First of all, I’m not sure what path this discussion should take, i.e. whether RFC needs to follow or not. This post is to present the idea and get some initial feedback.
Problem
LLVM maintains global state, and that global state can have an impact on the behavior of LLVM functions.
A specific example of that are various flags, which a clang user can pass to LLVM via -mllvm
option. For example -mllvm -unroll-threshold=100
would set the threshold for loop unrolling to 100. Once that’s set, however, it remains in place, even when generating code for a different target. Since TVM can generate code for multiple targets all in the same compilation, this can become an issue. [Note: the -mllvm
option is a clang option, what follows is the LLVM option. Naturally, there are ways to apply these LLVM options without clang.]

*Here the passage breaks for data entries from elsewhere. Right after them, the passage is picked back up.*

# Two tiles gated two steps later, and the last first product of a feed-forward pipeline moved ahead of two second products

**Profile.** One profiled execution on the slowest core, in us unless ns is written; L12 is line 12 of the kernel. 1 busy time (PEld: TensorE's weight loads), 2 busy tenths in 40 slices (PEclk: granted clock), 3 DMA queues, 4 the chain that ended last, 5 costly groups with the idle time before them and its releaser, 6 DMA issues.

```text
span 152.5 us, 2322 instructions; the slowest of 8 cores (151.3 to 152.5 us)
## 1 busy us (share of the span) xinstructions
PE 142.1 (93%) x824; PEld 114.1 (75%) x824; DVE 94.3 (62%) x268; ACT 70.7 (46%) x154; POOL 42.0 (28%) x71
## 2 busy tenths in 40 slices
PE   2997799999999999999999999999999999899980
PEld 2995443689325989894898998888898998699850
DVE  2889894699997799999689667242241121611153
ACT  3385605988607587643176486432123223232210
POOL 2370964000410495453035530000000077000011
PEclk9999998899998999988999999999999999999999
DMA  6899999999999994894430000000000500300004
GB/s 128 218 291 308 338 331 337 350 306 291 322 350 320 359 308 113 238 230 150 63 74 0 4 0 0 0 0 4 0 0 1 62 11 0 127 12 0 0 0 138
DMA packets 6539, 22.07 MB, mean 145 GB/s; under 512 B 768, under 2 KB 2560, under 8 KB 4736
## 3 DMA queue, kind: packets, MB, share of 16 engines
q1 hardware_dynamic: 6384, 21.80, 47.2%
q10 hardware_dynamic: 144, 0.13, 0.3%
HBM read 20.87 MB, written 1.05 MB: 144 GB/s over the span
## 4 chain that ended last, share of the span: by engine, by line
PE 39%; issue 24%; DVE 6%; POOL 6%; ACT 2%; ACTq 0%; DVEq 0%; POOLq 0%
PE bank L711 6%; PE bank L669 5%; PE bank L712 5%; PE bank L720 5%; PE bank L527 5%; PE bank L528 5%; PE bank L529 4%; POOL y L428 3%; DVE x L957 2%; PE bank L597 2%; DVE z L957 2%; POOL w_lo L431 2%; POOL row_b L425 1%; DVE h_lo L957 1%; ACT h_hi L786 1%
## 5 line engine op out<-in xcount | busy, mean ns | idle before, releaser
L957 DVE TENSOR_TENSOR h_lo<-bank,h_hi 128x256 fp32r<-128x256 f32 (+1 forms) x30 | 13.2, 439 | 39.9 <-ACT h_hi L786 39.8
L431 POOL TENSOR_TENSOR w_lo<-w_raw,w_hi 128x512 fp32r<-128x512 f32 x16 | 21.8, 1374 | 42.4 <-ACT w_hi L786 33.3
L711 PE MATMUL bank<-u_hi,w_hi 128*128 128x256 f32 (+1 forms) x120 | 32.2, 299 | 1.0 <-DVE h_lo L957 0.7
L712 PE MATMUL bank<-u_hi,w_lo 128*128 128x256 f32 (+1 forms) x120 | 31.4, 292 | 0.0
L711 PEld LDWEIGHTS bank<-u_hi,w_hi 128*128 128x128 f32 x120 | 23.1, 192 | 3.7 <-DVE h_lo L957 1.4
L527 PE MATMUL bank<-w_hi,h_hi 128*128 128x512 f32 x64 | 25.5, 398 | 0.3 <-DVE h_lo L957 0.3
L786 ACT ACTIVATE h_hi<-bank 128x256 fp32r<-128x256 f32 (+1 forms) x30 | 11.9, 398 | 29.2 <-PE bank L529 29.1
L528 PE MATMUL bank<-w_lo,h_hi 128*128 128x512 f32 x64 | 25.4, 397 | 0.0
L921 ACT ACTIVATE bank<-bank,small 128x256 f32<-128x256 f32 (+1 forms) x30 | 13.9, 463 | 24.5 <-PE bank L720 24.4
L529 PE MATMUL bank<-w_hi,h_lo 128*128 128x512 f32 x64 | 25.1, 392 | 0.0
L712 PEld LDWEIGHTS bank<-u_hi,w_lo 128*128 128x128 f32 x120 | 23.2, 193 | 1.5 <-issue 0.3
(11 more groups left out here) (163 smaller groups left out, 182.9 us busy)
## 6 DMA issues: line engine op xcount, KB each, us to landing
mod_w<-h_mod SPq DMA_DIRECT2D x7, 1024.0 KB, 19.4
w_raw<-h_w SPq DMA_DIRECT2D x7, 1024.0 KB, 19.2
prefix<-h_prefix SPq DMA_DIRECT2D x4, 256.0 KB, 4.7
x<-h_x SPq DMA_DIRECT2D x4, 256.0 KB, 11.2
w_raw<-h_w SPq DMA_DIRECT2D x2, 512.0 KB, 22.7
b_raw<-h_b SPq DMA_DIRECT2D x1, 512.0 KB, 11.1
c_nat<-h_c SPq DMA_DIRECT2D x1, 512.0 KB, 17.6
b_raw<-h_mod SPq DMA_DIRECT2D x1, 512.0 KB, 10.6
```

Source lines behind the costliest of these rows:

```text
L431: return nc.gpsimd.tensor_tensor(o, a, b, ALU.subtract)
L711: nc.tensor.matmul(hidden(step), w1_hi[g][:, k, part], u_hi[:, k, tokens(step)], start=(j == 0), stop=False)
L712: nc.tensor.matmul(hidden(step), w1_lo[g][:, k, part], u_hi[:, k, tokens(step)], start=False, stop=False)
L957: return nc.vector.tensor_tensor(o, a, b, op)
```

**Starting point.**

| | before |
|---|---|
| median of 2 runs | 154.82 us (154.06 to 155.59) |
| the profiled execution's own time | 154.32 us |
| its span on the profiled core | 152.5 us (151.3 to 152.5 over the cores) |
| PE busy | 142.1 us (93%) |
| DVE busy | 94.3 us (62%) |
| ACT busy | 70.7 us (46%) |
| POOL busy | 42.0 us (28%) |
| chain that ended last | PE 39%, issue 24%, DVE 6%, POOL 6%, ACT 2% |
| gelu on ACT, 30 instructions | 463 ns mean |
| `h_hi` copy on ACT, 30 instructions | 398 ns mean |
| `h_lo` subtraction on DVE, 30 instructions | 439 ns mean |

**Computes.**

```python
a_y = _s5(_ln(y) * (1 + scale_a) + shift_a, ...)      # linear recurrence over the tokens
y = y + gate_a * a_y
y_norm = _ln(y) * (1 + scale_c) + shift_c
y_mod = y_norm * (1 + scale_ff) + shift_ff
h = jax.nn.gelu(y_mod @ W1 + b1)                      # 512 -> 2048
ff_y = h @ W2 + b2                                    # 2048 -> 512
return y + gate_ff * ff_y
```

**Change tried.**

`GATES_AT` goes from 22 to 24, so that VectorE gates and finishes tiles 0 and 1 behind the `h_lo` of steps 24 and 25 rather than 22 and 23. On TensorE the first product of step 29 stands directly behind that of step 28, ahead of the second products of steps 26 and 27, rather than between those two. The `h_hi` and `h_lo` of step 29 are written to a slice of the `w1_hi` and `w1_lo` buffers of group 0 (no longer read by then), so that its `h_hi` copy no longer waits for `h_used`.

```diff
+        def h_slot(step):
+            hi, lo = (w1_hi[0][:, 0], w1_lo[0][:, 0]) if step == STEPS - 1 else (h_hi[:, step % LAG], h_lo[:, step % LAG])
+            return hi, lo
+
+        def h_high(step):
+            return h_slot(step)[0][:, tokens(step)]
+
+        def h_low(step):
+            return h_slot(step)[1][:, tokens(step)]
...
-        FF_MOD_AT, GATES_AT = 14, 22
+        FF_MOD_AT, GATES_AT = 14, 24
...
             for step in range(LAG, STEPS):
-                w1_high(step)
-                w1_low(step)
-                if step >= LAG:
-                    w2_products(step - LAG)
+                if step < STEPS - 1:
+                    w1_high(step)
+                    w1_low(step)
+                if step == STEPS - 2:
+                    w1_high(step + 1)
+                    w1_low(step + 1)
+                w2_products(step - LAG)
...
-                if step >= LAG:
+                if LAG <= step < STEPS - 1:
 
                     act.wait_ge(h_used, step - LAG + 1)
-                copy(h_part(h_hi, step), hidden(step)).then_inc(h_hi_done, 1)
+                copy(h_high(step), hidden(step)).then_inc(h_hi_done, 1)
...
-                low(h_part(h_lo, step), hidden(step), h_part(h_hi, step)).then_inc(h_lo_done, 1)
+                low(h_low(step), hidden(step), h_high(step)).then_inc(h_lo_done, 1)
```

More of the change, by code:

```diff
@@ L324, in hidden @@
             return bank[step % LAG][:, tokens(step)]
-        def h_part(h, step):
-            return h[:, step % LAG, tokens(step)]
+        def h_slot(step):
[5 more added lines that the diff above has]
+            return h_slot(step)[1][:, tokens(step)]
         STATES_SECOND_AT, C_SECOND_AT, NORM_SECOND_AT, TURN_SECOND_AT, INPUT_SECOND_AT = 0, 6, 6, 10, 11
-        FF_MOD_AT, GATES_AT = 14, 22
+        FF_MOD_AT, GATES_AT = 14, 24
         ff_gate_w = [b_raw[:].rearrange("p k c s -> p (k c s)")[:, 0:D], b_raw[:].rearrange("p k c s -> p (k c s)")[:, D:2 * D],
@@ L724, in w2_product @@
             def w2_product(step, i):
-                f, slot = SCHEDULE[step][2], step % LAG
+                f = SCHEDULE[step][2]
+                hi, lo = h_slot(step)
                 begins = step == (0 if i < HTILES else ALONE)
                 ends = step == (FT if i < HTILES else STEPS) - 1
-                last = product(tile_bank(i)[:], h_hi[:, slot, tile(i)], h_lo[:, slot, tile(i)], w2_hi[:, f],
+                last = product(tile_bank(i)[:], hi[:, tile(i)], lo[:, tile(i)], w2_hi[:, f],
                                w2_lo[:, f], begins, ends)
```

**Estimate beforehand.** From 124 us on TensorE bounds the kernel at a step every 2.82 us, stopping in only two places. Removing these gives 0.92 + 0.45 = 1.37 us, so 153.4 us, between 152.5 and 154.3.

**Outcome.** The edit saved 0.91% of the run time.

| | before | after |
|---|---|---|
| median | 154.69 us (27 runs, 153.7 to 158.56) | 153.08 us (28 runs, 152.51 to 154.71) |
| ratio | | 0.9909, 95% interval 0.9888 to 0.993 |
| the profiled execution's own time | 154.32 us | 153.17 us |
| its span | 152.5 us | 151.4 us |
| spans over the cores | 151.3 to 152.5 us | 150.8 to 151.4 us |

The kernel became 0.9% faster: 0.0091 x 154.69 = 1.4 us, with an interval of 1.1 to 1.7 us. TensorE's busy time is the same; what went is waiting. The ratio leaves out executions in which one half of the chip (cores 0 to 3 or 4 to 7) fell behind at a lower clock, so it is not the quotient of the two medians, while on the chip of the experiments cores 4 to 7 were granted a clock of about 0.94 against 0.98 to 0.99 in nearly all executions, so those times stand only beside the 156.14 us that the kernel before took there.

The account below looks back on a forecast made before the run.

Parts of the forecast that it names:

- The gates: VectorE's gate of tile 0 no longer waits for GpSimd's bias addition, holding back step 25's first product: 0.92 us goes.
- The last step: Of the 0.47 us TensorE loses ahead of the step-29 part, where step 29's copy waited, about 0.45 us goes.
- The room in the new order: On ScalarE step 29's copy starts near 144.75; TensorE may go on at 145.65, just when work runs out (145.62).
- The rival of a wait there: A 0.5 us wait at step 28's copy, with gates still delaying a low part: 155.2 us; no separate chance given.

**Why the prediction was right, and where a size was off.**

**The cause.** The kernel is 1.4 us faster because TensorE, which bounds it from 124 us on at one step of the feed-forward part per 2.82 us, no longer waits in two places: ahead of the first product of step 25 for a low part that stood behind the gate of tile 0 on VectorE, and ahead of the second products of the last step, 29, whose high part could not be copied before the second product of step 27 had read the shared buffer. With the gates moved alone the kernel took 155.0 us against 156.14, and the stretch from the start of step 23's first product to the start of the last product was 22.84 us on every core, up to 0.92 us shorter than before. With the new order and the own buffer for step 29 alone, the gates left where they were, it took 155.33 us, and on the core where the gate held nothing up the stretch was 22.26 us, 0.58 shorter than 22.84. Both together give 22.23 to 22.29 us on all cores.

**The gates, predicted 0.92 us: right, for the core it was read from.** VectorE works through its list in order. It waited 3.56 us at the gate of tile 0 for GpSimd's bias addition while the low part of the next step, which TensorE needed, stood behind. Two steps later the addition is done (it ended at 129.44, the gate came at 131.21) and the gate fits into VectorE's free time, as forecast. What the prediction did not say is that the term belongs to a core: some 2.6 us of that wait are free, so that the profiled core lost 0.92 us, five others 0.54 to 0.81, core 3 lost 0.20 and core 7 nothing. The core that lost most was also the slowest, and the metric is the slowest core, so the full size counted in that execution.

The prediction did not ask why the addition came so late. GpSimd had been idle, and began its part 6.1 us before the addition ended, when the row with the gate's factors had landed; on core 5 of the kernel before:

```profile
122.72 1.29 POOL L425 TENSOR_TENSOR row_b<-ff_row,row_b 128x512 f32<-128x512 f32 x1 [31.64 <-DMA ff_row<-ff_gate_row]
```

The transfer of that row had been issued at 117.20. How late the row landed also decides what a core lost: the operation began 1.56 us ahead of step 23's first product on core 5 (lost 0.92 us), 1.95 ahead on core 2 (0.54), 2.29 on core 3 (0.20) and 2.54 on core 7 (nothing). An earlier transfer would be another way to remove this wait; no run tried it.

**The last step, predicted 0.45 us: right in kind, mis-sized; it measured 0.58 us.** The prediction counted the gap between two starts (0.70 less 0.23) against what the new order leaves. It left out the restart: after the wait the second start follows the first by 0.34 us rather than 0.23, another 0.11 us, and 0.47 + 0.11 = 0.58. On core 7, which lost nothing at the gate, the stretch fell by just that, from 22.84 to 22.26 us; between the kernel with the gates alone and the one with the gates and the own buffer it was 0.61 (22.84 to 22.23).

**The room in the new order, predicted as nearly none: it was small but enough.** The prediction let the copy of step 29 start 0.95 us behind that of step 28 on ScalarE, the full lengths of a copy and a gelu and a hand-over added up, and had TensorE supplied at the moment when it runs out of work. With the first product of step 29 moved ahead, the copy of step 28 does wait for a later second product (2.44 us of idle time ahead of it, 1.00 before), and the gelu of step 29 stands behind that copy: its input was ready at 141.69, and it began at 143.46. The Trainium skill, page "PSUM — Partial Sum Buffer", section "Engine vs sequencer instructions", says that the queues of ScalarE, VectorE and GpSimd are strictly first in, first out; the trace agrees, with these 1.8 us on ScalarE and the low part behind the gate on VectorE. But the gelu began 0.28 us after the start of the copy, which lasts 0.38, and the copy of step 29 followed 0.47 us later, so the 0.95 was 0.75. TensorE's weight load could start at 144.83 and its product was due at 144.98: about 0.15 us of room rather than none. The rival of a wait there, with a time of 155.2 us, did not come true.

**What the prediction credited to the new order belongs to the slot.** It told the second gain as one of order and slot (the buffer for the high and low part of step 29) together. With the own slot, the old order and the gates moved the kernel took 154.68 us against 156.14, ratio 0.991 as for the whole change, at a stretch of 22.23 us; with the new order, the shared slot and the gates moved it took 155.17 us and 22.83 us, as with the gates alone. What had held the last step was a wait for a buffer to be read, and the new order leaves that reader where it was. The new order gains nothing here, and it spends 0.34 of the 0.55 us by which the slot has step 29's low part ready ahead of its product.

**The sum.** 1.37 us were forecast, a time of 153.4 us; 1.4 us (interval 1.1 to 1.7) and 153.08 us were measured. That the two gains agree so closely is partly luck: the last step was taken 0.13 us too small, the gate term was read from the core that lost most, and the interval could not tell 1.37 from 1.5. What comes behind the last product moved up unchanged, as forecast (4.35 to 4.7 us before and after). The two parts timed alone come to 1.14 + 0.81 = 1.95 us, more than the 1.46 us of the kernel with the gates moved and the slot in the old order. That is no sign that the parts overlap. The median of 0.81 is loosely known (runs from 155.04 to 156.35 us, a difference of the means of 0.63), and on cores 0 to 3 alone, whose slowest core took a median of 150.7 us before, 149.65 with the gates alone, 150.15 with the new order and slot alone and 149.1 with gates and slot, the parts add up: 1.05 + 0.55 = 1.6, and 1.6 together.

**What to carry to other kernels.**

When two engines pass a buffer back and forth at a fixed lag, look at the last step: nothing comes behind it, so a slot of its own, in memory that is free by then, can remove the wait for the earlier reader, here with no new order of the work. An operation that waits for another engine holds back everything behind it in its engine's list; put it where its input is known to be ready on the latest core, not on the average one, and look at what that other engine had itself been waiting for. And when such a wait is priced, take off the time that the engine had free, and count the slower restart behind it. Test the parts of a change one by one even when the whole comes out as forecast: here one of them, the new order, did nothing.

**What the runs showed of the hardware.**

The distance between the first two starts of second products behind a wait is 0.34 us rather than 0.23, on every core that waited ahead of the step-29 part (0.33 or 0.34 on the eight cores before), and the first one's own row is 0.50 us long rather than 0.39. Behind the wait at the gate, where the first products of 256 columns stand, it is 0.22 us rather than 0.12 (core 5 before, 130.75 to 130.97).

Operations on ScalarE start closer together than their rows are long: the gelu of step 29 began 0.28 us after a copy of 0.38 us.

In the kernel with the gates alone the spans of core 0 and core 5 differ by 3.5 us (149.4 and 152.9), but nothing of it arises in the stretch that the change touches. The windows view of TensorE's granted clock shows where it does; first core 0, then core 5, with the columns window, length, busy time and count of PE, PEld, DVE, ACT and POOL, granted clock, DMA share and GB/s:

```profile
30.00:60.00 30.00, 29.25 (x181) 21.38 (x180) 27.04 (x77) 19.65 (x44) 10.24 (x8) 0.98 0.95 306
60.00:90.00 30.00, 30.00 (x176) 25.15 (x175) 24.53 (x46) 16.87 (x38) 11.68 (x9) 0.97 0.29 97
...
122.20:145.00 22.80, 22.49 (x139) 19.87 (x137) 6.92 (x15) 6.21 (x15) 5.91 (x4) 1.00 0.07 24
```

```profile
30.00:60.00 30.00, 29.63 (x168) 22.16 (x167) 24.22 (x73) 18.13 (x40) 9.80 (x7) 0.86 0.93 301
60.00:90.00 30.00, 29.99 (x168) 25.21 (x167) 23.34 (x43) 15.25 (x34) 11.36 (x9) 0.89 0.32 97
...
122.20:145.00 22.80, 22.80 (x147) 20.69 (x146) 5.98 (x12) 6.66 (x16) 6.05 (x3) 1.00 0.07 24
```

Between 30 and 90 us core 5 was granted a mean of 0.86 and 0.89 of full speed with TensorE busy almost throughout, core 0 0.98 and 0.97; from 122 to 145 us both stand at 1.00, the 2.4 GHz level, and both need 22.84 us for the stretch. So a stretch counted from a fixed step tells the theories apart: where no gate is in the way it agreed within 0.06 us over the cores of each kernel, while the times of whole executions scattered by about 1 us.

People working on individual targets may use the -mllvm
flags to fine-tune the LLVM codegen to their needs, or as workarounds for LLVM bugs, but these flags will only be applicable to that target. However, these options will remain effective “forever”, moreover some such options can only be specified once, leading to an error (abort) in LLVM when they are applied for the second time.
Solution
To solve this, we need a mechanism to “reset” the state of global variables in LLVM back to the original state. The only mechanism that allows that (that I am aware of) is via loading/unloading shared libraries. I propose to isolate the LLVM code generation into its own shared library. This library would be loaded (dlopen) when an object code needs to be generated, and unloaded (dlclose) afterwards.
The JIT functionality would be accomplished by separating the codegen step from the execution step: the codegen library would generate an object file, which would then be loaded via a dynamic loader mechanism. This is actually what already happens anyway, except it happens inside of the ExecutionEngine
, in the proposal the two steps would be separated.
What are everyone’s thoughts about this?